Vicary pensó que en ocasiones las coincidencias divinas eran demasiado vulgares para tenerlas en cuenta. Tres horas antes había contestado a la misma pregunta, formulada entonces por una mujer que conocía la respuesta. Y ahora su agente le planteaba la misma maldita cuestión. Esbozó una tenue sonrisa.

– Supongo que no he encontrado la mujer ideal -dijo.
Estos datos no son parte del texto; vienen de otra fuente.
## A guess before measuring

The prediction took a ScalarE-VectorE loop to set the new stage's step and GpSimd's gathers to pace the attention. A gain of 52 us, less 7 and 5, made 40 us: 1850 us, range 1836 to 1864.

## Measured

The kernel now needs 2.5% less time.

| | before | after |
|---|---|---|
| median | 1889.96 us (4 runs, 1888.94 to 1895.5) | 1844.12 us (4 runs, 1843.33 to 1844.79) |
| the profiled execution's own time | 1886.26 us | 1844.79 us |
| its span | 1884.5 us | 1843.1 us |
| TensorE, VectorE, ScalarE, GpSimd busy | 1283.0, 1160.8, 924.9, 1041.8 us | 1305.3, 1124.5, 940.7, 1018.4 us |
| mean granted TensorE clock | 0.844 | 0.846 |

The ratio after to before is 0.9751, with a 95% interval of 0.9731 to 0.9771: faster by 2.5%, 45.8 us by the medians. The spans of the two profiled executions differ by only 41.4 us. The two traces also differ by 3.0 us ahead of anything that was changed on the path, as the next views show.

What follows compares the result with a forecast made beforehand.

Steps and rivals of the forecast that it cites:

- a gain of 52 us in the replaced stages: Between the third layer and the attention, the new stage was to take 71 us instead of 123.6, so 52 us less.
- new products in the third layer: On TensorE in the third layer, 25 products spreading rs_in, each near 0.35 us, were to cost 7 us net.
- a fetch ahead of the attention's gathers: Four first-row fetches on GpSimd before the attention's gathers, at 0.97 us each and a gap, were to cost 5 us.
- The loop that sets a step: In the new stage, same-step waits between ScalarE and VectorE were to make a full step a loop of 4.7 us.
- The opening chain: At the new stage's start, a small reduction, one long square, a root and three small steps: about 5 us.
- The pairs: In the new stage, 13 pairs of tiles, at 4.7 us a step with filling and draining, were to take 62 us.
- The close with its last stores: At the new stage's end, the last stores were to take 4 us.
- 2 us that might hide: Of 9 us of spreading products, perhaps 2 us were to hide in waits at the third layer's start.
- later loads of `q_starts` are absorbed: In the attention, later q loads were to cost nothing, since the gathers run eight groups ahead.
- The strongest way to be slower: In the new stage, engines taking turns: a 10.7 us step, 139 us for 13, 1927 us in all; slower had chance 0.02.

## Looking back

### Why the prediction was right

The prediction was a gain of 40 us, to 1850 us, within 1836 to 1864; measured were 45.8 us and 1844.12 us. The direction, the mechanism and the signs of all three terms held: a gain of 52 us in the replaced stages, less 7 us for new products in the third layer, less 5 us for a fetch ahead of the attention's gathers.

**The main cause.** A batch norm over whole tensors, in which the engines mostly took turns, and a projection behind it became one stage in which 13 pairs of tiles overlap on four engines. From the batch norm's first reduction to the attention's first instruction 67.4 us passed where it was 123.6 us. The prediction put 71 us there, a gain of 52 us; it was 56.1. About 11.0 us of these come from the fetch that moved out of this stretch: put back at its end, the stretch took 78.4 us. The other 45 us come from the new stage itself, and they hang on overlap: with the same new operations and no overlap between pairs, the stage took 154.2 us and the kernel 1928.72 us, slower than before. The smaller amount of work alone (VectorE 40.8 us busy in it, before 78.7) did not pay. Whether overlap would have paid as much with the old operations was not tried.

Jordan le estaba examinando. Vicary se dio cuenta y no acabó de gustarle. Estaba acostumbrado a que las relaciones siguiesen otros derroteros, tanto con Jordan como con los demás espías alemanes que había manejado. Era Vicary quien fisgaba y se entrometía, Vicary quien hurgaba en busca de puntos débiles para, al dar con ellos, hundir la daga. Suponía que ese era uno de los motivos por los que se le consideraba un buen oficial de Doble Cruz. El trabajo le permitía curiosear en las vidas de extraños y explotar sus defectos personales sin tener que afrontar los suyos propios. Pensó en Karl Becker sentado en su celda, vestido con su triste traje de presidiario. Vicary comprendió que le gustaba ser él que llevaba el control, el que se encargaba de manipular y engañar, el que tiraba de los hilos. Vicary se preguntó: «¿Soy así porque Helen me rechazó hace veinticinco años?». Se sacó de la chaqueta un paquete de Players y con aire ausente encendió un cigarrillo.

Jordan puso el codo en el brazo de la butaca y apoyó la barbilla en el puño. Enarcó las cejas mientras miraba a Vicary como sí éste fuera un puente inseguro en peligro de venirse abajo.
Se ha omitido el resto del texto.